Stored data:
┄┄┄┄┄┄┄┄┄┄┄┄┄┄┄┄┄┄┄┄
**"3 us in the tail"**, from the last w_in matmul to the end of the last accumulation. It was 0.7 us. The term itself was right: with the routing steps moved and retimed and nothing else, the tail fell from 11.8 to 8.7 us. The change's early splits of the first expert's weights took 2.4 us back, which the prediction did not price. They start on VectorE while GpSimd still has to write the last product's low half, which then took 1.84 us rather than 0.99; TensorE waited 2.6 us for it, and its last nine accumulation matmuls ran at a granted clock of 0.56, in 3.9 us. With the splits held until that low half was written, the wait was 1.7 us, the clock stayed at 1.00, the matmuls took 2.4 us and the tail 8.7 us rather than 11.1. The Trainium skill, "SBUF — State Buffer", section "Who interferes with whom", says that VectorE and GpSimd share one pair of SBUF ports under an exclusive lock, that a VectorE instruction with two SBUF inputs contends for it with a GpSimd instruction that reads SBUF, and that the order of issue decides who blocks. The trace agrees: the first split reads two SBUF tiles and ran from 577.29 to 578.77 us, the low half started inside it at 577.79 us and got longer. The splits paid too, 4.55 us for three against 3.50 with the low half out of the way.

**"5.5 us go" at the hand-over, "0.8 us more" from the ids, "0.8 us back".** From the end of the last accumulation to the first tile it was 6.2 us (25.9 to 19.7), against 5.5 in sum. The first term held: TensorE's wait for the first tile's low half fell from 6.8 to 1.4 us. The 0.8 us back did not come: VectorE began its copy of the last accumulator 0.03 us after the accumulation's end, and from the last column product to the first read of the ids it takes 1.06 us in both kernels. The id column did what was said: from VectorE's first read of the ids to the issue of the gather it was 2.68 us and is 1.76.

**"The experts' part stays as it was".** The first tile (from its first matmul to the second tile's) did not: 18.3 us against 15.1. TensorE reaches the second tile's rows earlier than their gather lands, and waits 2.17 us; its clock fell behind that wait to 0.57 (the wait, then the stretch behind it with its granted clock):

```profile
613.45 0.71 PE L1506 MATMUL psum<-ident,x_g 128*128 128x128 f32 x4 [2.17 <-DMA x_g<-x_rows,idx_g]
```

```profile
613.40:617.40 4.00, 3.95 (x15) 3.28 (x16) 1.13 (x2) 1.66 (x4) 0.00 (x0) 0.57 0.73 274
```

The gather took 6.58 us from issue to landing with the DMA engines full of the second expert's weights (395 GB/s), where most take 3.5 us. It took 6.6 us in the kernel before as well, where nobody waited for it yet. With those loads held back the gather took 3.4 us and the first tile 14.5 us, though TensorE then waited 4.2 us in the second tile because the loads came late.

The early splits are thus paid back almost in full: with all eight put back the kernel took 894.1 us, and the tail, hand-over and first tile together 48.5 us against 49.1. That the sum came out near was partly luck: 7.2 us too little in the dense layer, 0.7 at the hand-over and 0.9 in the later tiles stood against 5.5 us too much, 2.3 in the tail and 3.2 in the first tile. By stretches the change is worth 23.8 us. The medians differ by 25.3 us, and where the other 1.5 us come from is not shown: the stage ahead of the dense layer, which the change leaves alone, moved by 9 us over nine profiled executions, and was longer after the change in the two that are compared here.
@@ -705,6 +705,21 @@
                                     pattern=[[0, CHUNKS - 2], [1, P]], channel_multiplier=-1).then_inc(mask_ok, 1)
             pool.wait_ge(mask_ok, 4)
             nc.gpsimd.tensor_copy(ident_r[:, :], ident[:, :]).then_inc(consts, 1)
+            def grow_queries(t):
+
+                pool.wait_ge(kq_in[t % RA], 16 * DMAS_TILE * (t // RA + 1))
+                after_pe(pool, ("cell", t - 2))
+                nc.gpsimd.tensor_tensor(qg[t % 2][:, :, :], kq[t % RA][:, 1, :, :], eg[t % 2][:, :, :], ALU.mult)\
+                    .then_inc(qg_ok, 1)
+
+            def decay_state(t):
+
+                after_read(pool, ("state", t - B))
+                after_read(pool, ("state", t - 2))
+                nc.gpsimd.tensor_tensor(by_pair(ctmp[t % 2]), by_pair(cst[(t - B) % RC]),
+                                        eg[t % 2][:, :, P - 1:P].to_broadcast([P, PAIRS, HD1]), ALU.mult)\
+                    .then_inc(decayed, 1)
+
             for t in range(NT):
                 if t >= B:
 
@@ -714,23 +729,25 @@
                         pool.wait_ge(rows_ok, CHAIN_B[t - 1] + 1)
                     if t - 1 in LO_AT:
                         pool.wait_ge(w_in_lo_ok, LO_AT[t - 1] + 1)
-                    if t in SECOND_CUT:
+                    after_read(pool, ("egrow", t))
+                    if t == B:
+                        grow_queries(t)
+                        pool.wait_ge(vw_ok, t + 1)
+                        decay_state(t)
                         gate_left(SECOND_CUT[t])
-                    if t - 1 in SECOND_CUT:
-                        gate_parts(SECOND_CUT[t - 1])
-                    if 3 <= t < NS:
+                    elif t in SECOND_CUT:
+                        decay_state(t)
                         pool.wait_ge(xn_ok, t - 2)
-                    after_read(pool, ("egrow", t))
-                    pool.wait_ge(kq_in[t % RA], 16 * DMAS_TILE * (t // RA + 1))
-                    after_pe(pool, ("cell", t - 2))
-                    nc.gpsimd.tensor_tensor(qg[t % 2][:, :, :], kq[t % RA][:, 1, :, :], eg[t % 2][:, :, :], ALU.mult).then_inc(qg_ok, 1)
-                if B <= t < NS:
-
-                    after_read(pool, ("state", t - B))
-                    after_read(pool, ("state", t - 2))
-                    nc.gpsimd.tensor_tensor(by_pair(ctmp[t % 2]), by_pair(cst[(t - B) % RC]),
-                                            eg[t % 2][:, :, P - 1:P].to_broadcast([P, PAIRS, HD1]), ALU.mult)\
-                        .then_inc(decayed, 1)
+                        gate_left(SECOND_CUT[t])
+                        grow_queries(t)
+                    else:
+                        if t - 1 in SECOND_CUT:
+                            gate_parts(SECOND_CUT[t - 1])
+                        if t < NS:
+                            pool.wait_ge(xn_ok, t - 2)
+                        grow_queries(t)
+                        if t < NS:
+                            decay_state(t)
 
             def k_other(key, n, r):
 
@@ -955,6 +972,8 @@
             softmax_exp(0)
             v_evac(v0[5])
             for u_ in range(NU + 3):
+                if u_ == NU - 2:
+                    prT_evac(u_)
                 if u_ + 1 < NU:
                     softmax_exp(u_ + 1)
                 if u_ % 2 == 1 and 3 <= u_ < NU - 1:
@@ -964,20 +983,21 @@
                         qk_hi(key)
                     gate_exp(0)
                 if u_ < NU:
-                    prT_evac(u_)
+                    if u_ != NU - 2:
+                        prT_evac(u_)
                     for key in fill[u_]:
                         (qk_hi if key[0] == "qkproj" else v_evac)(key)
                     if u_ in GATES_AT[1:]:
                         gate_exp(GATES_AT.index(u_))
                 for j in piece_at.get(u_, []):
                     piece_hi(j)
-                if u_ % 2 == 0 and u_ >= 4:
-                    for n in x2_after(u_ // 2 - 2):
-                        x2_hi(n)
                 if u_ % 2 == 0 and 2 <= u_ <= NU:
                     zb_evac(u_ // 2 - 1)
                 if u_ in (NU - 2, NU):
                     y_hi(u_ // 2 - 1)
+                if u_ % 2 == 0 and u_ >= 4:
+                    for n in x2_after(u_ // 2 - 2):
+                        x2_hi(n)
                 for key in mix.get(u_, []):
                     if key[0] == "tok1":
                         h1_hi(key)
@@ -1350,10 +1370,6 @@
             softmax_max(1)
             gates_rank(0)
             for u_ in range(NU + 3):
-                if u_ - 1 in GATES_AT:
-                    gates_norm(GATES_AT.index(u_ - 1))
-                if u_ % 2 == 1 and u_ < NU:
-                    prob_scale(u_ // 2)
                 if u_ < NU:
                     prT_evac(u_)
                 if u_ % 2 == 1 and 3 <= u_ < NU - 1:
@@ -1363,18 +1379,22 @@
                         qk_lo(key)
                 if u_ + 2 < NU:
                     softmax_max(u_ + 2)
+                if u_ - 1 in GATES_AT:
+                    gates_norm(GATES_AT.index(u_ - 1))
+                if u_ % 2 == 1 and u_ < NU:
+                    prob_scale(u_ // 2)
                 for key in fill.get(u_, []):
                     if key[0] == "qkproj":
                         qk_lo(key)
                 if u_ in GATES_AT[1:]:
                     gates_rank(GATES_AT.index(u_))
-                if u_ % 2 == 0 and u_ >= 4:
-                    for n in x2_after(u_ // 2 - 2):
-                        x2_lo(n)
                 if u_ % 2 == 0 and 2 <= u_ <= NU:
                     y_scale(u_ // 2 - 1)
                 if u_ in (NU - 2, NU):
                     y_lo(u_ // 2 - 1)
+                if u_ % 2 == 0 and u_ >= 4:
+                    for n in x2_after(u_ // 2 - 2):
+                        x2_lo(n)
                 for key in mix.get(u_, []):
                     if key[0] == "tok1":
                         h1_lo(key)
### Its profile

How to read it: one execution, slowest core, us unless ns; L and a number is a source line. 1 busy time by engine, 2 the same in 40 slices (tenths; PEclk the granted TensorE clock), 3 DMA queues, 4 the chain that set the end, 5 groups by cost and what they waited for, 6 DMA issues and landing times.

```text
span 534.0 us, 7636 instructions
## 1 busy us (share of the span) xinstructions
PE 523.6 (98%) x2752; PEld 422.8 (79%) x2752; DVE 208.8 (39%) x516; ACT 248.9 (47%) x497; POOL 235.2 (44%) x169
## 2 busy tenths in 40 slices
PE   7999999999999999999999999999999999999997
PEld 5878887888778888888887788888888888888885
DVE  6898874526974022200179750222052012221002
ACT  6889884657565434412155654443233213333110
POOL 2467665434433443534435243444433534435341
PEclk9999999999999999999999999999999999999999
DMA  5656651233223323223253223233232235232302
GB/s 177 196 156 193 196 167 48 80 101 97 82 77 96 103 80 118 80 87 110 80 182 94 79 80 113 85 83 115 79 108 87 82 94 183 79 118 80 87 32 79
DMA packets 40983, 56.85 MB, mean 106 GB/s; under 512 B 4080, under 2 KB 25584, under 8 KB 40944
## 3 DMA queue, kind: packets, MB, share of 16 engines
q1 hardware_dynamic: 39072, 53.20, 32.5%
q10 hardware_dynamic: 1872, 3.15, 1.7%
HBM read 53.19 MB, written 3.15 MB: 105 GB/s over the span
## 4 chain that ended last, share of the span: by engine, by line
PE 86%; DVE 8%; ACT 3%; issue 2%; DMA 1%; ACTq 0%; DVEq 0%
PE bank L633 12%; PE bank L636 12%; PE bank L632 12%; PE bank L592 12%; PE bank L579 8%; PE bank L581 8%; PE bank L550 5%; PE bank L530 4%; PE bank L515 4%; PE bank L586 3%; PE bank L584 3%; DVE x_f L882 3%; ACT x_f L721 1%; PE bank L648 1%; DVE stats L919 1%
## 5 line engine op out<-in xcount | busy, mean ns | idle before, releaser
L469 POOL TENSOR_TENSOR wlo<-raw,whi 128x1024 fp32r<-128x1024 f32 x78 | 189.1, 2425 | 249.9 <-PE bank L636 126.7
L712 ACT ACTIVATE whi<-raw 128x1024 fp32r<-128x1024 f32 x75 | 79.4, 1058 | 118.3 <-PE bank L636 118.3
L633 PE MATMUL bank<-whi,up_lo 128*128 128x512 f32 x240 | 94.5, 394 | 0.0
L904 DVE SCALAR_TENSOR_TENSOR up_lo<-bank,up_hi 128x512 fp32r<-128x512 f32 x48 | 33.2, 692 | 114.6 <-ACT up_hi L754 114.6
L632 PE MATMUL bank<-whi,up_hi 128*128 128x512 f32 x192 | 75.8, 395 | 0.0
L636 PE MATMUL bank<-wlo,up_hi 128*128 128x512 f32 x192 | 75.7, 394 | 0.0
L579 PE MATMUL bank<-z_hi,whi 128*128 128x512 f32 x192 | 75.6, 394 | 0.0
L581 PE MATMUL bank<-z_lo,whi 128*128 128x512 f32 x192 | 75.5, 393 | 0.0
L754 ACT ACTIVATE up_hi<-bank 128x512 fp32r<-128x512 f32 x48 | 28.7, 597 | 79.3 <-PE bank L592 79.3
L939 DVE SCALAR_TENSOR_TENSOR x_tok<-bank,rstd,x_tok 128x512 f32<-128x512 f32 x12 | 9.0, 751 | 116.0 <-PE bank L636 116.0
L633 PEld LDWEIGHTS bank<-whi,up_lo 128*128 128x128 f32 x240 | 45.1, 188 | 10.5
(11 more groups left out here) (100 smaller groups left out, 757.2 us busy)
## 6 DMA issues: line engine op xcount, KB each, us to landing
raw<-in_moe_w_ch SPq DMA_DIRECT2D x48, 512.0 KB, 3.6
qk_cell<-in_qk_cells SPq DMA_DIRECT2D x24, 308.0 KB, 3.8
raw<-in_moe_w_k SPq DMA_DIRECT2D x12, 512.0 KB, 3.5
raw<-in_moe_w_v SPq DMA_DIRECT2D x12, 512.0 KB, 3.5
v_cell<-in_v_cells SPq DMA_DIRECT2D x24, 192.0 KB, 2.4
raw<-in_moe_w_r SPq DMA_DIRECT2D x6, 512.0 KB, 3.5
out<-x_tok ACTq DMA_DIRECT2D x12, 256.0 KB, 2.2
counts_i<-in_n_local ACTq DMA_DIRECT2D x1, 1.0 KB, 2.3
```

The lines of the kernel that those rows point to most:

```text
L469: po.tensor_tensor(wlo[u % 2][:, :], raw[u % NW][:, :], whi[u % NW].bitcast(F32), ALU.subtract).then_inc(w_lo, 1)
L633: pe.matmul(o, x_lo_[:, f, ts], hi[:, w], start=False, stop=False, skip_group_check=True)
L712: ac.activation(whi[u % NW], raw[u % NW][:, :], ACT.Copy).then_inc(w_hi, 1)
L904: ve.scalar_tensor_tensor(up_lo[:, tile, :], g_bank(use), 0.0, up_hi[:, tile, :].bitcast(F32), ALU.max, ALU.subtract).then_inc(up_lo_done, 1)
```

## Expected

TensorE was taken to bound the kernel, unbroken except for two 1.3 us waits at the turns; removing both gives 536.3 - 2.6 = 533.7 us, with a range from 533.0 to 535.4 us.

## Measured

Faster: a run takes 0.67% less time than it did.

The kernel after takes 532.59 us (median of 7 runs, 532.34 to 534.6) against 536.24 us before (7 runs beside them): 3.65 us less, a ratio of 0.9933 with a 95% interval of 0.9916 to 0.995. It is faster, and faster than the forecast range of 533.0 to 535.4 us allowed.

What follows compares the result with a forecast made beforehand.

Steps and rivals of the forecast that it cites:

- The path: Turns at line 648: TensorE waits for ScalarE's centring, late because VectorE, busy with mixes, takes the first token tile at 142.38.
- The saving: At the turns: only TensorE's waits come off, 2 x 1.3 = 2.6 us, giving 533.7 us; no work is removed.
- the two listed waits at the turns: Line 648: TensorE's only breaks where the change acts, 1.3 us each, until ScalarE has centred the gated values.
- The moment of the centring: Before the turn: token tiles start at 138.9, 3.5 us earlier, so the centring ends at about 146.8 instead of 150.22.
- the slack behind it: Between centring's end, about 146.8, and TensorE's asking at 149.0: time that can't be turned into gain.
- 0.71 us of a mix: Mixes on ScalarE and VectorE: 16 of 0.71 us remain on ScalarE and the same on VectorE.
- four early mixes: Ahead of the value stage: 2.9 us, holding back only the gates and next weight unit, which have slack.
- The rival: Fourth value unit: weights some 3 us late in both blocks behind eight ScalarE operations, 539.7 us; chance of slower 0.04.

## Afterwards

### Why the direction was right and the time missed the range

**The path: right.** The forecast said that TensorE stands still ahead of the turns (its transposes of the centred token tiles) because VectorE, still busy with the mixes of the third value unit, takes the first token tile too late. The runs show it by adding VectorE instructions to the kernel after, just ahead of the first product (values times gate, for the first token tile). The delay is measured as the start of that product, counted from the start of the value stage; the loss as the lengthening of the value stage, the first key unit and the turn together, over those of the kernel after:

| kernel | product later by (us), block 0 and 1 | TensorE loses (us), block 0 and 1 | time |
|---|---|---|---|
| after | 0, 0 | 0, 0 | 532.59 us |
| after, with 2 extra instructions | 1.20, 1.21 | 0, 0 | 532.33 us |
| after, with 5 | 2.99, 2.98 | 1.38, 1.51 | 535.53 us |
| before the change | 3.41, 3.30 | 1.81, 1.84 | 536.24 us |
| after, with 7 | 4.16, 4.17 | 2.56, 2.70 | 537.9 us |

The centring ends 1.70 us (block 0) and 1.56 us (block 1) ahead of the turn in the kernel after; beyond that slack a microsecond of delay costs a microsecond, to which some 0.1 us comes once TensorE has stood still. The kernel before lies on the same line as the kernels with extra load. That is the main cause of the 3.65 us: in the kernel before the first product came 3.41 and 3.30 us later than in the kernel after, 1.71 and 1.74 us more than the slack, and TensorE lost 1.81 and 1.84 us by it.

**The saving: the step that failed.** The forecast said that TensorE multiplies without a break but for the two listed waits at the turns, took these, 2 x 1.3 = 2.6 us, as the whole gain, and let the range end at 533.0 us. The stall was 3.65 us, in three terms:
┄┄┄┄┄┄┄┄┄┄┄┄┄┄┄┄┄┄┄┄
- Problem details:
Check each line above for the string "earlier" and show the ones that have it.

- Solution to the exercise:
**"The experts' part stays as it was".** The first tile (from its first matmul to the second tile's) did not: 18.3 us against 15.1. TensorE reaches the second tile's rows earlier than their gather lands, and waits 2.17 us; its clock fell behind that wait to 0.57 (the wait, then the stretch behind it with its granted clock):
- The moment of the centring: Before the turn: token tiles start at 138.9, 3.5 us earlier, so the centring ends at about 146.8 instead of 150.22.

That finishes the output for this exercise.